The premise is dumb as frick, but you have to realize that literally everything Luc Besson makes is basically troll material. Fifth Element seems like literally the dumbest, zaniest sci-fi ever when the fricking giant alien comet that is coming to consume the planet literally stops in place to make a phone call. But then you realize you're only supposed to watch that movie completely piss drunk, and it becomes the funniest cornball sci-fi action movie you've ever seen.
I don't drink lmao maybe if I dropped acid I might rewatch it. I remember watching CNN on acid and seeing Don Lemon with a giant sign with the word Black person on it asking "does this word offend you". Man what a perfect time to have turned on the TV lol
I don't understand where this premise came from
You use 4% of your brain at a time. You use your entire brain, just not at once, otherwise you're having a seizure.
its just pseudo science used to make cool movies, but from what i understood it says that braincells have infinite potential, there are more synapses in our brain than we have stars in our universe, and humans do not use the full potential of braincells
It's wrong though. We do use the full power.
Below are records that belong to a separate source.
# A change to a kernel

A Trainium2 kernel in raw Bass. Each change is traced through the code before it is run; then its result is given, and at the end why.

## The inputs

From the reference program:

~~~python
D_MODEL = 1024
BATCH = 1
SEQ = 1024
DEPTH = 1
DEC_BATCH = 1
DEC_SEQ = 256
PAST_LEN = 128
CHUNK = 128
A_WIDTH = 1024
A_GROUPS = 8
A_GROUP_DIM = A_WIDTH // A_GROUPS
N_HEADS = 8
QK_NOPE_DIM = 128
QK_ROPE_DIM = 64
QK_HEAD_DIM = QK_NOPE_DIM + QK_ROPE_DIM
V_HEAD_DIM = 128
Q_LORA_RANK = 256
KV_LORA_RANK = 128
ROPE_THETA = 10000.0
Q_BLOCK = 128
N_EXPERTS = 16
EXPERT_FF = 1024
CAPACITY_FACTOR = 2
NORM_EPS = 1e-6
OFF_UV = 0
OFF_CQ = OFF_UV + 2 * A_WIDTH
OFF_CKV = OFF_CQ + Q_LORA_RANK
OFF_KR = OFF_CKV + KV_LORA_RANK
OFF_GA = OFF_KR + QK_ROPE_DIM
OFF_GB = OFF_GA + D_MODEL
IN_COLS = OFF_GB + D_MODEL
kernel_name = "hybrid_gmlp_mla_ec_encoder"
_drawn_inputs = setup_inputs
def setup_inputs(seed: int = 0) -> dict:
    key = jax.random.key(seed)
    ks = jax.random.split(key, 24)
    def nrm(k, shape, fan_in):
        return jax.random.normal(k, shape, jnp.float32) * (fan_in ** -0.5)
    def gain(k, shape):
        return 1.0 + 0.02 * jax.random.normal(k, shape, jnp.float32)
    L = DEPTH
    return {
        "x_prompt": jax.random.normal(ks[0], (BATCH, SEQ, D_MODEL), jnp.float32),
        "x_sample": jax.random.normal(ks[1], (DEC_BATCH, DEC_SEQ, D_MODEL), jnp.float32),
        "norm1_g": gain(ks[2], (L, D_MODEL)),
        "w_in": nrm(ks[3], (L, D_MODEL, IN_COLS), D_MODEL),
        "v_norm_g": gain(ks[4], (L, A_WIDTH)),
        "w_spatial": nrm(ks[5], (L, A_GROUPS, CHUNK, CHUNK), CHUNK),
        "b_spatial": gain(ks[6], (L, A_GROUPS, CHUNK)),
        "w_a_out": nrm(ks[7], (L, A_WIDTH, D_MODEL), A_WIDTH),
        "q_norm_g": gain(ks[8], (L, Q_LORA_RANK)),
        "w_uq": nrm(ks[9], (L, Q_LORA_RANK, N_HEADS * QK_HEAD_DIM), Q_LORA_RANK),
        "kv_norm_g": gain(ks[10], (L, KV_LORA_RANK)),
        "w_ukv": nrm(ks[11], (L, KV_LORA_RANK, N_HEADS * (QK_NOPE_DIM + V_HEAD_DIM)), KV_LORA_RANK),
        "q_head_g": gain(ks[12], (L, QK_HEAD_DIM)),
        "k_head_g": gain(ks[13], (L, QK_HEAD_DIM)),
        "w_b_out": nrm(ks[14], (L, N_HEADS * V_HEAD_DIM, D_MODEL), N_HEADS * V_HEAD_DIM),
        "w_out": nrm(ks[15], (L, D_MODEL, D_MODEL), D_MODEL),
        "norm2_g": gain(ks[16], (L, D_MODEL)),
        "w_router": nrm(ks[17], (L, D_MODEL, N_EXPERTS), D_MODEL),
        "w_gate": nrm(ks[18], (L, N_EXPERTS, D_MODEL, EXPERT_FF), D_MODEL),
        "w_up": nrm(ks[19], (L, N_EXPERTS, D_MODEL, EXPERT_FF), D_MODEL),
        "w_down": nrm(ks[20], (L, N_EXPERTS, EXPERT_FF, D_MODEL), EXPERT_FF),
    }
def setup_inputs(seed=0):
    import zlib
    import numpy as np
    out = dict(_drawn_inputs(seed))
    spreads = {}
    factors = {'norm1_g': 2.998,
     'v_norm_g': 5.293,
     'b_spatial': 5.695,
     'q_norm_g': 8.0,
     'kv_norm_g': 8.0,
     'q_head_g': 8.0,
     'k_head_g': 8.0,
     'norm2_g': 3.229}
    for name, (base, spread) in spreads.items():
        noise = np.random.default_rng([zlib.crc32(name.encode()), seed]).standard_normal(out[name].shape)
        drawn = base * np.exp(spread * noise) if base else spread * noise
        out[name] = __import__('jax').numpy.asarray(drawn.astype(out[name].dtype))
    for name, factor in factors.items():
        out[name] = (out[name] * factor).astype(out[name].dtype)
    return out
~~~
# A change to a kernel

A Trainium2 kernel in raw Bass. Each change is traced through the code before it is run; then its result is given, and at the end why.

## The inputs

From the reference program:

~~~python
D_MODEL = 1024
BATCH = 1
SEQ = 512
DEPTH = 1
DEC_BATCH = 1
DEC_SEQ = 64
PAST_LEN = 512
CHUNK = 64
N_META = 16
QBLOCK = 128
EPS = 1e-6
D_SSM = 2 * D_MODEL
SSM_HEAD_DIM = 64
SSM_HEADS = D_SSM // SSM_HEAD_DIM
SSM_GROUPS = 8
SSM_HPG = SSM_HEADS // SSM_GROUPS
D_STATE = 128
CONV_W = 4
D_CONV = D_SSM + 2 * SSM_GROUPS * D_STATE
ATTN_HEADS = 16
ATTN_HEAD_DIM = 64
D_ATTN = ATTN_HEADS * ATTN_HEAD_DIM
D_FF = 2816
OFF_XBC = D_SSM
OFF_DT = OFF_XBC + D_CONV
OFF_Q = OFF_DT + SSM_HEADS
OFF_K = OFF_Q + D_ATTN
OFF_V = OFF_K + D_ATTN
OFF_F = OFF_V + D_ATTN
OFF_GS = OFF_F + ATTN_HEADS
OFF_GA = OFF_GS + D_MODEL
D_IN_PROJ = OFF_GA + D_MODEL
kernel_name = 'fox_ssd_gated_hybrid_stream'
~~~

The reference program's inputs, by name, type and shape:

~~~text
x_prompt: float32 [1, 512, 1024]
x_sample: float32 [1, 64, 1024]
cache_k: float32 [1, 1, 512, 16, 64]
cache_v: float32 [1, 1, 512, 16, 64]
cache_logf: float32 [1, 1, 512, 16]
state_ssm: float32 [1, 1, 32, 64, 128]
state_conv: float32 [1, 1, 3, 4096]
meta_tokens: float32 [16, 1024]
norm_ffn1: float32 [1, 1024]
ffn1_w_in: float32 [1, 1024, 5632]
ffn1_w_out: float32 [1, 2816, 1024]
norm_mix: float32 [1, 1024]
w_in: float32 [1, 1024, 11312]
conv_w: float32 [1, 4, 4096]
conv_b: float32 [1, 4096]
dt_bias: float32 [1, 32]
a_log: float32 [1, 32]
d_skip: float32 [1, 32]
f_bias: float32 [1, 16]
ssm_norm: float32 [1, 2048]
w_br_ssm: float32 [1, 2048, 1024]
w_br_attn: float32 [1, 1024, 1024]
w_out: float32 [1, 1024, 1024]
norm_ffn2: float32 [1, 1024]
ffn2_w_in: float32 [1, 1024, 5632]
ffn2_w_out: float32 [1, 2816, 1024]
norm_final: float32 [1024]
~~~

Activating every neuron at the same time is useless for the same reason turning every bit in a computer to 1 at the same time is useless. It doesn't do anything for you.
It's a metaphor for intelligence. We humans use our intelligence to control our bodies, to control other people and to control matter (to a degree). So, if you distill it into the most basic form, put it into a single human being and dial it to 11 you get a person who can control everything including time and space.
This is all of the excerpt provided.